2013年08月07日 | 憲法九条の関連ニュース

 麻生太郎副総理は、7月29日、公益財団法人「国家基本問題研究所」(桜井よしこ理事長)月例研究会でのシンポジウムで、看過できない発言をした。氏の全発言(「麻生副総理の憲法改正をめぐる発言の詳細」―朝日新聞DIGITAL版による)から、96条・9条にも関わる憲法問題をめぐって述べる。

 麻生氏発言はひどく事実を歪曲しているばかりか、副総理ともあろうものが、歴史を少しも勉強したことが無いではないか、と思うほど「お粗末」なのに驚くとともに、憲法九条改憲に反対するものとしても見過ごすことのできない内容であった。なお、文献・資料として『ホロコースト全史』(マイケル・ベーレンバウム/創元社)、『ドイツ史3』(成瀬など/山川出版社)を用いた。

 冒頭から、氏は、無知によってか故意にか、歴史的事実を捻じ曲げて発言している。無知なら軽軽に放言すべきでなく、故意ならばヒトラーの手口を美化するものだ。「僕は今、(憲法改正案の発議要件の衆参)3分の2(議席)という話がよく出ていますが、ドイツはヒトラーは、民主主義によって、きちんとした議会で多数を握って、ヒトラー出てきたんですよ」と述べている。これは、事実ではない。1933年3月末、憲法改変には、全議員の3分の2以上の出席に加えて、出席者の3分の2以上の賛成を必要としたが、これを「クリア」することによって、ヒトラーに全権を与え立憲体制を完全に崩壊させた全権委任法(授権法)を成立させた。これは、次のような手段によってであった。国会のみについて言えば、当のワイマール憲法下で選出されていた共産党議員全員の81名、社会民主党議員26名を議場に入れないように排除し、キャスチングボートを持つカトリック政党の中央党を懐柔して「クリア」したのであった。これを、ヒトラーは合法的と強弁した。このようなことが可能になったのは、ワイマール憲法自体に致命的欠陥があったことによるのである。これが、3分の2条項さえ「クリア」できる条件を作った。

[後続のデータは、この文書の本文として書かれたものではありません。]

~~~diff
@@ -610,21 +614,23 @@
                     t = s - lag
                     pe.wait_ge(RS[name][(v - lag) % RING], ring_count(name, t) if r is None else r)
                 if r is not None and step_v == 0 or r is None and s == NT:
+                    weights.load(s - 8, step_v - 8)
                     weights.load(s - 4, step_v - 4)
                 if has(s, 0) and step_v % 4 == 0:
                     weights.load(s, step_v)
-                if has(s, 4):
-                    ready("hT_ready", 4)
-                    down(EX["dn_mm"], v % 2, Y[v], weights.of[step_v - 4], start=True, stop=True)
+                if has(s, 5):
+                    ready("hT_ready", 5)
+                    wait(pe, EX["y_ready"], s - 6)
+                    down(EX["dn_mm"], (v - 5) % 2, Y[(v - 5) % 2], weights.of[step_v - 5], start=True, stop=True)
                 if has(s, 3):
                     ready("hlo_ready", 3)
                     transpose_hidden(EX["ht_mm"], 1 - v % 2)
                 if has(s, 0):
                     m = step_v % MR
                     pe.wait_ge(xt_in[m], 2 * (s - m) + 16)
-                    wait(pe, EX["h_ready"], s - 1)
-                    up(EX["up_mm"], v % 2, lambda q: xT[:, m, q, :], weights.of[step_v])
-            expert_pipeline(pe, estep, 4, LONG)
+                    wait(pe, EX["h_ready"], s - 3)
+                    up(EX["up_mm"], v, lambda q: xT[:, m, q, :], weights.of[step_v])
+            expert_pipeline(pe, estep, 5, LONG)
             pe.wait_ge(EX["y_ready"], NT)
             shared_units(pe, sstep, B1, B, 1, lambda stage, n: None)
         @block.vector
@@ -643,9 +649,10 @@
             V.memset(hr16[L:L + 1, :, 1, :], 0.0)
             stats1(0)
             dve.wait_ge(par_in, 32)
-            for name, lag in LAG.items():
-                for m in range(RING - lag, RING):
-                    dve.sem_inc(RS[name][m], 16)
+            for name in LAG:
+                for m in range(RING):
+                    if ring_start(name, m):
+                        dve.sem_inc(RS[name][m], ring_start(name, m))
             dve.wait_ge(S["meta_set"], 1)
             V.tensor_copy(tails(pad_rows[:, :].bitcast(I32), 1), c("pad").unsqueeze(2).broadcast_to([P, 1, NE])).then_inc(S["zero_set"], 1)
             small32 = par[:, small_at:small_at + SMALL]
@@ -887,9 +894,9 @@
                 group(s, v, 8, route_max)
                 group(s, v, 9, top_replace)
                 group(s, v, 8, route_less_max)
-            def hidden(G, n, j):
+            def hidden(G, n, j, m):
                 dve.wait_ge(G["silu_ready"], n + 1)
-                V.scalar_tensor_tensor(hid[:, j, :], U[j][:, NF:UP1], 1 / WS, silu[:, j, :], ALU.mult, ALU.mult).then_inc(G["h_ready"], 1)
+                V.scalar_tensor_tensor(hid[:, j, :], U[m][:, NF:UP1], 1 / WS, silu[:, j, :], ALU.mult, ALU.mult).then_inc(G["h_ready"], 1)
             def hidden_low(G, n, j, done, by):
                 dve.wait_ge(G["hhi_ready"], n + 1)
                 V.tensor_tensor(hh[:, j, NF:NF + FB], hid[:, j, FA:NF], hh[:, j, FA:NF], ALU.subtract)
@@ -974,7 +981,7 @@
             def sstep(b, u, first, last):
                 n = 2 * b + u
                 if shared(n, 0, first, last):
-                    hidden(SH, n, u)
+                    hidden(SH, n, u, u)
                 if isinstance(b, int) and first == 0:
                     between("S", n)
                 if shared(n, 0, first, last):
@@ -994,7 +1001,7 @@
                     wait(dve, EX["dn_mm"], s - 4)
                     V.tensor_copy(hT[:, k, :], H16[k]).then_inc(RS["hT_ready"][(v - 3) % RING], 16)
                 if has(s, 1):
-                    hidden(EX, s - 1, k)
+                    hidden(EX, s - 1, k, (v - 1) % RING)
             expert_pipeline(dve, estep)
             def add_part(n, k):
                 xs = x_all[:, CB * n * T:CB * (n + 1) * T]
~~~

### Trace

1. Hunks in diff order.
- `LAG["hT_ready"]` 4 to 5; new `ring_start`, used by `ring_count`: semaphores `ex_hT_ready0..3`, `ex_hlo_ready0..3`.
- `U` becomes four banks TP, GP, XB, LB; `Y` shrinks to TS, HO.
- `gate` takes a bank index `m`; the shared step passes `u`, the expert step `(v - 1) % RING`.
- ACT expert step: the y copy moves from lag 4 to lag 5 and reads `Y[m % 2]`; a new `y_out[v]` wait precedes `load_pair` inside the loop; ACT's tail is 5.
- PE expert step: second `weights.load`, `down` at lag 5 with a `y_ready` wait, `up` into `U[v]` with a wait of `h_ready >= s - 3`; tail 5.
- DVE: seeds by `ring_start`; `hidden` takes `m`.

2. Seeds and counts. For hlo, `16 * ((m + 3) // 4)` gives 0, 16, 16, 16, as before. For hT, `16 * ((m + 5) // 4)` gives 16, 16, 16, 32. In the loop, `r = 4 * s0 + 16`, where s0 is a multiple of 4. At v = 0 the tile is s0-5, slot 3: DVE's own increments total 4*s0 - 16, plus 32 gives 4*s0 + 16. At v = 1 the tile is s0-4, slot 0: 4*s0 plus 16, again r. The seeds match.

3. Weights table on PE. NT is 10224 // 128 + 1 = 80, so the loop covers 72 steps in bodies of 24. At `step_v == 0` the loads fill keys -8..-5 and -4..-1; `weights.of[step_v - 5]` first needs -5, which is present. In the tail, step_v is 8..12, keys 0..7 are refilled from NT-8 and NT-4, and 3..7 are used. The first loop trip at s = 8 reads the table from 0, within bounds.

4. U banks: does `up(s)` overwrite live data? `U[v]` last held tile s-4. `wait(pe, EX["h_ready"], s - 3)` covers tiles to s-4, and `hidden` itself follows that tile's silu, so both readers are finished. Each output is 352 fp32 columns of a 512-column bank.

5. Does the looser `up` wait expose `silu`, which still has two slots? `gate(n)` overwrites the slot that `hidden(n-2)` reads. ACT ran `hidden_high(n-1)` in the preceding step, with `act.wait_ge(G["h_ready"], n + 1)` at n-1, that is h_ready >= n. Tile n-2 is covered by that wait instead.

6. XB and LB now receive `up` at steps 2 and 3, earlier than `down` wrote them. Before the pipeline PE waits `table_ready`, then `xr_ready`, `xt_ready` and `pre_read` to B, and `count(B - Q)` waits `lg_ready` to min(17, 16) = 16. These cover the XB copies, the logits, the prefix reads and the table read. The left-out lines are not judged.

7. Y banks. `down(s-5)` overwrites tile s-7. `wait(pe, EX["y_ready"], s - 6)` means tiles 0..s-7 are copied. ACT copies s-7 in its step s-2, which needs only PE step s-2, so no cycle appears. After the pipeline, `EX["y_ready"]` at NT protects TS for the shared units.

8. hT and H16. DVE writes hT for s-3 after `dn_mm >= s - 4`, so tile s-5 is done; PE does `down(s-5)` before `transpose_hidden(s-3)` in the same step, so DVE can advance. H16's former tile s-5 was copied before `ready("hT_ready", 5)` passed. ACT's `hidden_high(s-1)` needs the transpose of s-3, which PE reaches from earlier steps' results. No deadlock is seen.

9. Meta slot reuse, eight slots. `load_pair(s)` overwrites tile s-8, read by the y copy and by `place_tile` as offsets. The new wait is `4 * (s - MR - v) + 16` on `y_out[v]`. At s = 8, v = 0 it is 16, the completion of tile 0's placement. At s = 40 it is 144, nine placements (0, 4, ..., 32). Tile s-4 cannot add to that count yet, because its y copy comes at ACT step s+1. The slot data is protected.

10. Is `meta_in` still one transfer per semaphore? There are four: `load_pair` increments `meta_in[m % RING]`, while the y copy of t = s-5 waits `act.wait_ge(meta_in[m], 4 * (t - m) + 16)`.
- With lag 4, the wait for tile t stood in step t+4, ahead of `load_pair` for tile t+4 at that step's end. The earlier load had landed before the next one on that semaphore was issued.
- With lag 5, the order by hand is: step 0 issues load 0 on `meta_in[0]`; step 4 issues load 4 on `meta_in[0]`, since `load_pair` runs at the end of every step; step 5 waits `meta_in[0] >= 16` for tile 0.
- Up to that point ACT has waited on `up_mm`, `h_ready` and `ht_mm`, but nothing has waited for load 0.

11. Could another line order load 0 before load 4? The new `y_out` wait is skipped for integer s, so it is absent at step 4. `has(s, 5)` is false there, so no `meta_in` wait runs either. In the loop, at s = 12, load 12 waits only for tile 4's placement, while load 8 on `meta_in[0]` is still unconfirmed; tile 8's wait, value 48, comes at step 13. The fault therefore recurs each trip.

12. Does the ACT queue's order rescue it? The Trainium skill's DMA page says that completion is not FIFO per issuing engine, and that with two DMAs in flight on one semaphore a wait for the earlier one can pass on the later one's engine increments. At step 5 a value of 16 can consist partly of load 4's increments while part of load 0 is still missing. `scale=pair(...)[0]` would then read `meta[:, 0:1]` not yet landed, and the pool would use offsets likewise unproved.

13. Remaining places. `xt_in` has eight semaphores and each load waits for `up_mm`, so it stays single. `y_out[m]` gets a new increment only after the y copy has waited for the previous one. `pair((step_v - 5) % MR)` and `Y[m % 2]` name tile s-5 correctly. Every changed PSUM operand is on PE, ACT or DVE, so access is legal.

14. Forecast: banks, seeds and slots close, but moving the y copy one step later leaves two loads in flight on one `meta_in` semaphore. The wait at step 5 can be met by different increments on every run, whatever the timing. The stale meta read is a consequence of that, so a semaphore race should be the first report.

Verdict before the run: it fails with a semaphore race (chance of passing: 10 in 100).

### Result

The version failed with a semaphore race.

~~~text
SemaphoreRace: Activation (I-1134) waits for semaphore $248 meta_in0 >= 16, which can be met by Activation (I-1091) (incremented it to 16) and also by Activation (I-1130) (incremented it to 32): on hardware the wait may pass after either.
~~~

 他方、国会外では、3月5日の国会選挙を直前にした2月27日夜、国会議事堂が炎上した(国会議事堂放火事件)が、ヒトラーはそれを(後にナチスの自作自演であったことが判明した)共産党の犯行とし、大統領ヒンデンブルグを通じて、ワイマール憲法の致命的欠陥であった「大統領緊急令」(憲法48条)を発令させ、共産党員の一斉検挙を強行し、同時に、ドイツ国民の言論・報道・集会の自由などの基本権を停止した。こうして、令状なしに家宅捜索が行われ、国会議員を含む批判勢力の人びとを次々と逮捕していった。恐怖政治によって、一般国民がナチスに反対できない環境をつくりだした。このような状況下で国会選挙が行われたのである。「ヒトラーは、民主主義によって、きちんとした国会で多数を握って…」などとは事実に反した虚言である。こうして、ヒトラードイツは第2次大戦とホロコーストなどに突き進んだのだ。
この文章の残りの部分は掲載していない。